🤖 AI Summary
This work proposes LLMize, a framework for complex numerical optimization problems where formalizing constraints and heuristics is challenging. By treating the optimization process as a black box, LLMize leverages large language models (LLMs) to generate candidate solutions in natural language, iteratively refining them through evaluations from an external objective function and feedback. Notably, it enables direct injection of constraints and domain knowledge via natural language—bypassing the need for mathematical programming or metaheuristic design—and thereby substantially lowers the barrier to tackling intricate optimization tasks. The framework integrates iterative prompting, in-context learning, OPRO, and a hybrid strategy inspired by evolutionary algorithms and simulated annealing. Empirical validation across diverse tasks—including convex optimization, linear programming, TSP, hyperparameter tuning, and nuclear fuel assembly layout—demonstrates its efficacy: while underperforming classical solvers on simple problems, it exhibits unique practical value in complex domains.
📝 Abstract
Large language models (LLMs) have recently shown strong reasoning capabilities beyond traditional language tasks, motivating their use for numerical optimization. This paper presents LLMize, an open-source Python framework that enables LLM-driven optimization through iterative prompting and in-context learning. LLMize formulates optimization as a black-box process in which candidate solutions are generated in natural language, evaluated by an external objective function, and refined over successive iterations using solution-score feedback.

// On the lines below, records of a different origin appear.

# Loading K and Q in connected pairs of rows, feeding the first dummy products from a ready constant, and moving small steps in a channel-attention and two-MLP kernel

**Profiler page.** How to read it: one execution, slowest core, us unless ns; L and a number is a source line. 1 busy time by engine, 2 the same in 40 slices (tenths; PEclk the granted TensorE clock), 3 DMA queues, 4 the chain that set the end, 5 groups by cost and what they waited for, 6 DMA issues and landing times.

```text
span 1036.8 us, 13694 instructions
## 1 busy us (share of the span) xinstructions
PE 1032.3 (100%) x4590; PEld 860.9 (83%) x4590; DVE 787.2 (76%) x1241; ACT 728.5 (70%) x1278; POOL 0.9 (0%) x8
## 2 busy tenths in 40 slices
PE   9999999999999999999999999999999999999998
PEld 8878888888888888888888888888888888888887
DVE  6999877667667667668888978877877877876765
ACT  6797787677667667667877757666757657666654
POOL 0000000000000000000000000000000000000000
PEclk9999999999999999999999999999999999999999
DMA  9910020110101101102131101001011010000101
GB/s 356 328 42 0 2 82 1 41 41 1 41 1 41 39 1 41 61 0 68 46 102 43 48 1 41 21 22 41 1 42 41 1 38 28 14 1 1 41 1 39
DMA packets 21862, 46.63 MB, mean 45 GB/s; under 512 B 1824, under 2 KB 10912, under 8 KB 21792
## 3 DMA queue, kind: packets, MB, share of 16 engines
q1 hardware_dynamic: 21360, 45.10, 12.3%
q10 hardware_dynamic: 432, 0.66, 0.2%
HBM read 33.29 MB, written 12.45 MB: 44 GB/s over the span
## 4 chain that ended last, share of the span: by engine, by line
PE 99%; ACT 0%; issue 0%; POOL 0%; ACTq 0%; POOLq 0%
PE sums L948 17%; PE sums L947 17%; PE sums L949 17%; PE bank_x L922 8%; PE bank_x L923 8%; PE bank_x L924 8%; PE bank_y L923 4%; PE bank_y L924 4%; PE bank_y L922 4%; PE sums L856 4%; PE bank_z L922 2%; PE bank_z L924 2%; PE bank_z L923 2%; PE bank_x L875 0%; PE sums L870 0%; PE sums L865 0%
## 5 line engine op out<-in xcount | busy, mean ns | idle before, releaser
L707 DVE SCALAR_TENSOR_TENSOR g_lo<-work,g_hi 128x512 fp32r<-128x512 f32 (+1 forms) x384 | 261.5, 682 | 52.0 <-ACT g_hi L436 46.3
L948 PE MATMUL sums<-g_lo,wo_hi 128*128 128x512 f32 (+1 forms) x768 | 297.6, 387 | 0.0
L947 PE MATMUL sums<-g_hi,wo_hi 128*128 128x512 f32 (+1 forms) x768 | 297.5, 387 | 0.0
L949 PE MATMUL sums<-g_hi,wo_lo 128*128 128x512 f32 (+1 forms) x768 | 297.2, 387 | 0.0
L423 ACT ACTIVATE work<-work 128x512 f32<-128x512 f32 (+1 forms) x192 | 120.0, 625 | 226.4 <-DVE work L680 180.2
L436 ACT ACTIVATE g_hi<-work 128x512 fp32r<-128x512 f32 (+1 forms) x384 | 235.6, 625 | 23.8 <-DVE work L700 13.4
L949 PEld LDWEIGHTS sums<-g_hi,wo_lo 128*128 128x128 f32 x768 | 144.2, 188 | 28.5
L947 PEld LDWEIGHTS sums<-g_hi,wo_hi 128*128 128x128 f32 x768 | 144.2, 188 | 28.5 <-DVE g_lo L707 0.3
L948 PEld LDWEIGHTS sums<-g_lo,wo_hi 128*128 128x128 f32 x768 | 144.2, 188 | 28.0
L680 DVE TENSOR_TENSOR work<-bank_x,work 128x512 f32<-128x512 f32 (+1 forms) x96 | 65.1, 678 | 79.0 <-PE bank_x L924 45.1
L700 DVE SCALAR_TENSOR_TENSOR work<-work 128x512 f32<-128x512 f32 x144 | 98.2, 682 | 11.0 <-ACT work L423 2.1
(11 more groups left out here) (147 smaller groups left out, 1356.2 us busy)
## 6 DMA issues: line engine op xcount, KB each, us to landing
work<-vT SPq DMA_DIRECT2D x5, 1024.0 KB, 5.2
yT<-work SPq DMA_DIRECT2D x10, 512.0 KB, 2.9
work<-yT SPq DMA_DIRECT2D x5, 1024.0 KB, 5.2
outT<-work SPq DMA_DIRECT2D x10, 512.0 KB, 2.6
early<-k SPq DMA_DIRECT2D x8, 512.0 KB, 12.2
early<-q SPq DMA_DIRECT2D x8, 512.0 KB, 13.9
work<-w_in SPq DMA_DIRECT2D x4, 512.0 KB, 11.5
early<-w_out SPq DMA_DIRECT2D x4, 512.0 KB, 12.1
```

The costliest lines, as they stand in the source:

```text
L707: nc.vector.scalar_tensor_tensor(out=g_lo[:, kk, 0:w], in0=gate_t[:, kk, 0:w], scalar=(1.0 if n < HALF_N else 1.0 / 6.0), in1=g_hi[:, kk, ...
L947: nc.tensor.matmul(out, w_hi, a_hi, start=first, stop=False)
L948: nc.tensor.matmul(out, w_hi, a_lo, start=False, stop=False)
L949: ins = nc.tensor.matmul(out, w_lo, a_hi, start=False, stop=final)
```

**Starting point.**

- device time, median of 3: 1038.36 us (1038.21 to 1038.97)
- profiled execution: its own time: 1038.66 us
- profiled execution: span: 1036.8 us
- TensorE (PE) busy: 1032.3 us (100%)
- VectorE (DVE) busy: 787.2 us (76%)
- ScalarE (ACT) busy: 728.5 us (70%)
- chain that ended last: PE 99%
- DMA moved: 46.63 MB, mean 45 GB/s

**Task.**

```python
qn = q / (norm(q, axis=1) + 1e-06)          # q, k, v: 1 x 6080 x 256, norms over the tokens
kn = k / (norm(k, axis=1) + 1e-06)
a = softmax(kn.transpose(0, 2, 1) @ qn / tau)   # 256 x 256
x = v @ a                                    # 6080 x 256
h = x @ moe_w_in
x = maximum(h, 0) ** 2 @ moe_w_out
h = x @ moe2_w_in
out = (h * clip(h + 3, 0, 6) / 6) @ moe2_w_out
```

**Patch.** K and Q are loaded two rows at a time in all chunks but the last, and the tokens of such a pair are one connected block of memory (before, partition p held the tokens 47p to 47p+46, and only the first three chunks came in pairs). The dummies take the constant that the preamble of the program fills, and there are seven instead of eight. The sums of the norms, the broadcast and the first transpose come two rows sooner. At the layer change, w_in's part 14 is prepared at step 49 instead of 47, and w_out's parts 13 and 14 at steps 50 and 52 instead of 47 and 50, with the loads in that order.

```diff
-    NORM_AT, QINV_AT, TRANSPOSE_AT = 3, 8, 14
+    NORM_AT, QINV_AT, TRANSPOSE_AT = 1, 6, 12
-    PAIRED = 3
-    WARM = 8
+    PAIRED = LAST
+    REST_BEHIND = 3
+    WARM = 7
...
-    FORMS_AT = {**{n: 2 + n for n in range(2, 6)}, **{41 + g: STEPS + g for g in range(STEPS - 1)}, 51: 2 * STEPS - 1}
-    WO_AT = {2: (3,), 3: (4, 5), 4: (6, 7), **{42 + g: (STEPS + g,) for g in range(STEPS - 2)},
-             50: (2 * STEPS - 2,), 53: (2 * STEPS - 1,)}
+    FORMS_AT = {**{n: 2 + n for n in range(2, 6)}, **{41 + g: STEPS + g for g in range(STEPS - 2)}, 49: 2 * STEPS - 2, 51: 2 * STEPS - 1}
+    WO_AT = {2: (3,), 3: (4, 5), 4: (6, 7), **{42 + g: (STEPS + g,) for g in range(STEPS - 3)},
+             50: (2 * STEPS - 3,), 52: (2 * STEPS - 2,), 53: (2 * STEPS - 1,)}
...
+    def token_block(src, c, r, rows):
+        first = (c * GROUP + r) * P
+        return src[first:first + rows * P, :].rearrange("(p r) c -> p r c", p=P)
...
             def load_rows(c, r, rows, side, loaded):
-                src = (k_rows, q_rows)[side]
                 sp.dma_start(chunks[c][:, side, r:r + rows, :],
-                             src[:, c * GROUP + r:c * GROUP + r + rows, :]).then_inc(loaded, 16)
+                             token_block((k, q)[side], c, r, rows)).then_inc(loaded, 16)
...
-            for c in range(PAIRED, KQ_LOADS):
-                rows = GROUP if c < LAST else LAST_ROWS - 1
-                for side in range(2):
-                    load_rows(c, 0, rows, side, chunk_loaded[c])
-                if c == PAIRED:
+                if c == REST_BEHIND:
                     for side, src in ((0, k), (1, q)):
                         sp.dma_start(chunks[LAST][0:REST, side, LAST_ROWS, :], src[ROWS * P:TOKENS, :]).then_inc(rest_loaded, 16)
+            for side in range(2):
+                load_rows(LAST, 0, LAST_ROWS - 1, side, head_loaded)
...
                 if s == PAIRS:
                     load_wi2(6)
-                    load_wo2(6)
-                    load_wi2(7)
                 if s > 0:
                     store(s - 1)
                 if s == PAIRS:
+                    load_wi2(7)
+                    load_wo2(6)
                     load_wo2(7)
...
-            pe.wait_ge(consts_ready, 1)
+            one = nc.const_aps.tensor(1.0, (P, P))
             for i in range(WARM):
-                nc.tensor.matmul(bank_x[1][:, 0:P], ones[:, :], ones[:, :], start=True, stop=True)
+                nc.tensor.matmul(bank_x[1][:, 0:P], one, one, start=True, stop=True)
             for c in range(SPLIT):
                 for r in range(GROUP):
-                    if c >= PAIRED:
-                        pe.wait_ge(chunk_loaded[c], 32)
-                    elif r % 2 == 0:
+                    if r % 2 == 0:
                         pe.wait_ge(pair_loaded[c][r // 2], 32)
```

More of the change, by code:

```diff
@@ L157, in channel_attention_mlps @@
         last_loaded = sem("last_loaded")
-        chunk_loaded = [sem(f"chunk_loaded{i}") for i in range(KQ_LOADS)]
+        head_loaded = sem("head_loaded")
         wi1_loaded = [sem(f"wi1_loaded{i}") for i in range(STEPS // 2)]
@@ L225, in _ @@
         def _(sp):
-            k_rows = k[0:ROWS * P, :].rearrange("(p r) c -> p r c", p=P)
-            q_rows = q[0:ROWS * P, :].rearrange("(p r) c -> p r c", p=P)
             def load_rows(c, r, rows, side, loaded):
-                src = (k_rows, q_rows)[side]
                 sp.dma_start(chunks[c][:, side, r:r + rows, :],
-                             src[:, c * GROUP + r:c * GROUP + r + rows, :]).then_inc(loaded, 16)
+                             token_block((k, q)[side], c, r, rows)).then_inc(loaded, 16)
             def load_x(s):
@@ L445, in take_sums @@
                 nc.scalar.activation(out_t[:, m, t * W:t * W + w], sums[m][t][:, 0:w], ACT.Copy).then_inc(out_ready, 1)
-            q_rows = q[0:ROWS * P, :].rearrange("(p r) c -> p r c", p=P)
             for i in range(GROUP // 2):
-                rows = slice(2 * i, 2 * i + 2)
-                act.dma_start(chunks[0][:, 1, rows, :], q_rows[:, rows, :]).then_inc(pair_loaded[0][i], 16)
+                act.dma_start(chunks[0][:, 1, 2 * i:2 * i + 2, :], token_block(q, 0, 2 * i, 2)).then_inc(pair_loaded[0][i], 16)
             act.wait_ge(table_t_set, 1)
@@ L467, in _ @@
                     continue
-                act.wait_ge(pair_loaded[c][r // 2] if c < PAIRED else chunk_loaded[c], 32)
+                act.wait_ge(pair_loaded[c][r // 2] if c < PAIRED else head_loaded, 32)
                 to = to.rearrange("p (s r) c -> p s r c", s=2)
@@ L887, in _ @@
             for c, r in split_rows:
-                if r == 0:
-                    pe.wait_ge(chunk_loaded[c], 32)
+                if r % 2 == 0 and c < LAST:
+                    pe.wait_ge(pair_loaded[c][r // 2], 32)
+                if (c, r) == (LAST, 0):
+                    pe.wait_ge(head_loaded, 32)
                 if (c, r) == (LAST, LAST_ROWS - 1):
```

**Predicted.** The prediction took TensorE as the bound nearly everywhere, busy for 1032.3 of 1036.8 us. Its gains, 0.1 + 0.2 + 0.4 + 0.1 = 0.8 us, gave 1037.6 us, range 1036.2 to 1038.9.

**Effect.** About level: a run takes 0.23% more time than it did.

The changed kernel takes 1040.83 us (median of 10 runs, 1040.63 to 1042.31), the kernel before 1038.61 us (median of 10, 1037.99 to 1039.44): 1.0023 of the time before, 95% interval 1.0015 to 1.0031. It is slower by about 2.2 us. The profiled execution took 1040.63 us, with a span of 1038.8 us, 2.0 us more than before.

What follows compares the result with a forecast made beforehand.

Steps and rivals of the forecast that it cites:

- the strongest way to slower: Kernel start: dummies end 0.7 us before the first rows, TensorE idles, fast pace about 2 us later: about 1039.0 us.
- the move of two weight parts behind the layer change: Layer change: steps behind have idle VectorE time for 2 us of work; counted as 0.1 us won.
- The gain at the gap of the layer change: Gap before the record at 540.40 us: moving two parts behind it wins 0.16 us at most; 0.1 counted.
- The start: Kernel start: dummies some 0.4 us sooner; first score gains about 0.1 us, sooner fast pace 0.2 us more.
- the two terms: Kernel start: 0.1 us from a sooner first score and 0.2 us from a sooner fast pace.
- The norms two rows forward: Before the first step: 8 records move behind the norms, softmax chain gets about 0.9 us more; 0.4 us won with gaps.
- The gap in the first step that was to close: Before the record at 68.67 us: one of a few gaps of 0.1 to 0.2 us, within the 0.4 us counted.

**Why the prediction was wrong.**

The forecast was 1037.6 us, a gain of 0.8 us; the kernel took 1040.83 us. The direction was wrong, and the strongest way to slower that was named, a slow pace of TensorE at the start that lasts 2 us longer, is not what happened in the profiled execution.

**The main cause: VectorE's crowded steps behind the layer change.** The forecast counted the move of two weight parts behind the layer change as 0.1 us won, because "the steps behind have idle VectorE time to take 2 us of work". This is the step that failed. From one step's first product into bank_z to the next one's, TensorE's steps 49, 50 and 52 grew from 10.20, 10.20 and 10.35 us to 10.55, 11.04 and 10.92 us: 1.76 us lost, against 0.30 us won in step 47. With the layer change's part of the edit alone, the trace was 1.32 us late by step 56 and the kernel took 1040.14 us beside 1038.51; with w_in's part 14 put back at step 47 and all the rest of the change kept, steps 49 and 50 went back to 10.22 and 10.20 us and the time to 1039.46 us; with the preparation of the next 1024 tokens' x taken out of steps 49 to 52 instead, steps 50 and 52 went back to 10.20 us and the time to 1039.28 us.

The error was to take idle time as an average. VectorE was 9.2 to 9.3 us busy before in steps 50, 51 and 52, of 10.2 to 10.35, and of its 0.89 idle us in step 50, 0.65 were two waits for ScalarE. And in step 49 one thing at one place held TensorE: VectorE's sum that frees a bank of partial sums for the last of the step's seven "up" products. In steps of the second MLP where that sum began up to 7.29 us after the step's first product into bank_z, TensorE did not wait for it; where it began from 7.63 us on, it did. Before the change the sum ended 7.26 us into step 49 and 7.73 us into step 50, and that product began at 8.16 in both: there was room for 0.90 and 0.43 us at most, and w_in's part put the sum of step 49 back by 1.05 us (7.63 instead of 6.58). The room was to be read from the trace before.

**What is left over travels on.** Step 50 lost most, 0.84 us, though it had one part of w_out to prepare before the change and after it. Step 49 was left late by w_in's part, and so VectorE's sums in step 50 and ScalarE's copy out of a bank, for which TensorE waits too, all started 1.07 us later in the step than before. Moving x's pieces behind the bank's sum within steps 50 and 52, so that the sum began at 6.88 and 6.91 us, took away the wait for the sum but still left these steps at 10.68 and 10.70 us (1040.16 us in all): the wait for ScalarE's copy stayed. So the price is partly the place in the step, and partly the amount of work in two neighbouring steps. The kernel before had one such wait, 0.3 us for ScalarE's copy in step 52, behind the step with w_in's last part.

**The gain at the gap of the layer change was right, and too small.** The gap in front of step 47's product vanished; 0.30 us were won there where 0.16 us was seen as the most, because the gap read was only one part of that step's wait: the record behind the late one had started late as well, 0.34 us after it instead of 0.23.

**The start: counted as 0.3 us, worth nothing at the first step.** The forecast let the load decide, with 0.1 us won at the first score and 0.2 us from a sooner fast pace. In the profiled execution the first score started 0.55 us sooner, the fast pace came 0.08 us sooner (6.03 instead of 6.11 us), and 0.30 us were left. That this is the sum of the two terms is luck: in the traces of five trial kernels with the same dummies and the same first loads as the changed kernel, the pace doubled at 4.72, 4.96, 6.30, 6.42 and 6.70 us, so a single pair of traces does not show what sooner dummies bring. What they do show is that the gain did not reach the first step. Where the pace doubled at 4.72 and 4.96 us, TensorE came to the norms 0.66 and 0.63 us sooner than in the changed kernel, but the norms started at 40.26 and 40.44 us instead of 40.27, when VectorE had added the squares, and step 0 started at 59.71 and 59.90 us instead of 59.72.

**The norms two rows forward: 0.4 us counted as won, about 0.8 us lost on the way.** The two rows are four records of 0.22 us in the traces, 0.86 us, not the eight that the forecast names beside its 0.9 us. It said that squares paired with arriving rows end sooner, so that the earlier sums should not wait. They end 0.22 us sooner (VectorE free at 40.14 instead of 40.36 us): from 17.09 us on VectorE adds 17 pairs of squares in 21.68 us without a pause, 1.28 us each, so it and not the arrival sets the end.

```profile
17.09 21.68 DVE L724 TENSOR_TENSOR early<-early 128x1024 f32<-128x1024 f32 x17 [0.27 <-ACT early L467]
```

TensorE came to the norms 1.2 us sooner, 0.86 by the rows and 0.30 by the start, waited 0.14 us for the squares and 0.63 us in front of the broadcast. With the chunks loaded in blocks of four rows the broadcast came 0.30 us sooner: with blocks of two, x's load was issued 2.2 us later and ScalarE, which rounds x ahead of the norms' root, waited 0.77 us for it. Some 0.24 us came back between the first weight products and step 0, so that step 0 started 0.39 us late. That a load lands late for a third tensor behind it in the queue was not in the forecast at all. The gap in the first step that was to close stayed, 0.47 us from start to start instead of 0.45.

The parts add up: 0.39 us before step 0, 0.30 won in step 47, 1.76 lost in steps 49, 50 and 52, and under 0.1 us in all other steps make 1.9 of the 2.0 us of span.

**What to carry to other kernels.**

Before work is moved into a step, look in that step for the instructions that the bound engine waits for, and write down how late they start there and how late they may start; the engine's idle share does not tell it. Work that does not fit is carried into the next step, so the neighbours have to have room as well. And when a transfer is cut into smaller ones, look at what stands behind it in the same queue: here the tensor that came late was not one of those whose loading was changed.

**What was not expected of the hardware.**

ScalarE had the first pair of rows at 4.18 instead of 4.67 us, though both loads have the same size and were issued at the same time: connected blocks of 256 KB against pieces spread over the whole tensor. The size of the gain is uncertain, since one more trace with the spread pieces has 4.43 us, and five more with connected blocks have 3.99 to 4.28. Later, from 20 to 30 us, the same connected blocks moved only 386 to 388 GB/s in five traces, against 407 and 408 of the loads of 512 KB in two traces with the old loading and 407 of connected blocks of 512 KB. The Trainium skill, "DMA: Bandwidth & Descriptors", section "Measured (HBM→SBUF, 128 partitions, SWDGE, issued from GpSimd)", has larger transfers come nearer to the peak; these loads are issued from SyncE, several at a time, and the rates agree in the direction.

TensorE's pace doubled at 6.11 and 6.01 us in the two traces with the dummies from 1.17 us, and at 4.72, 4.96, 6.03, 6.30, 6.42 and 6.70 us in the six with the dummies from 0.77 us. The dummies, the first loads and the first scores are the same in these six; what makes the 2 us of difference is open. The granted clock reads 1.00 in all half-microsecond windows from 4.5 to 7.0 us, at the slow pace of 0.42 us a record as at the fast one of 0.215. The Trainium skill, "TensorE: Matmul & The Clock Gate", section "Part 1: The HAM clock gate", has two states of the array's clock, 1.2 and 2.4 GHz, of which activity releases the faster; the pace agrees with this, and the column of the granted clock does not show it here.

The framework supports multiple optimization strategies, including Optimization by Prompting (OPRO) and hybrid LLM-based methods inspired by evolutionary algorithms and simulated annealing. A key advantage of LLMize is the ability to inject constraints, rules, and domain knowledge directly through natural language descriptions, allowing practitioners to define complex optimization problems without requiring expertise in mathematical programming or metaheuristic design. LLMize is evaluated on convex optimization, linear programming, the Traveling Salesman Problem, neural network hyperparameter tuning, and nuclear fuel lattice optimization. Results show that while LLM-based optimization is not competitive with classical solvers for simple problems, it provides a practical and accessible approach for complex, domain-specific tasks where constraints and heuristics are difficult to formalize.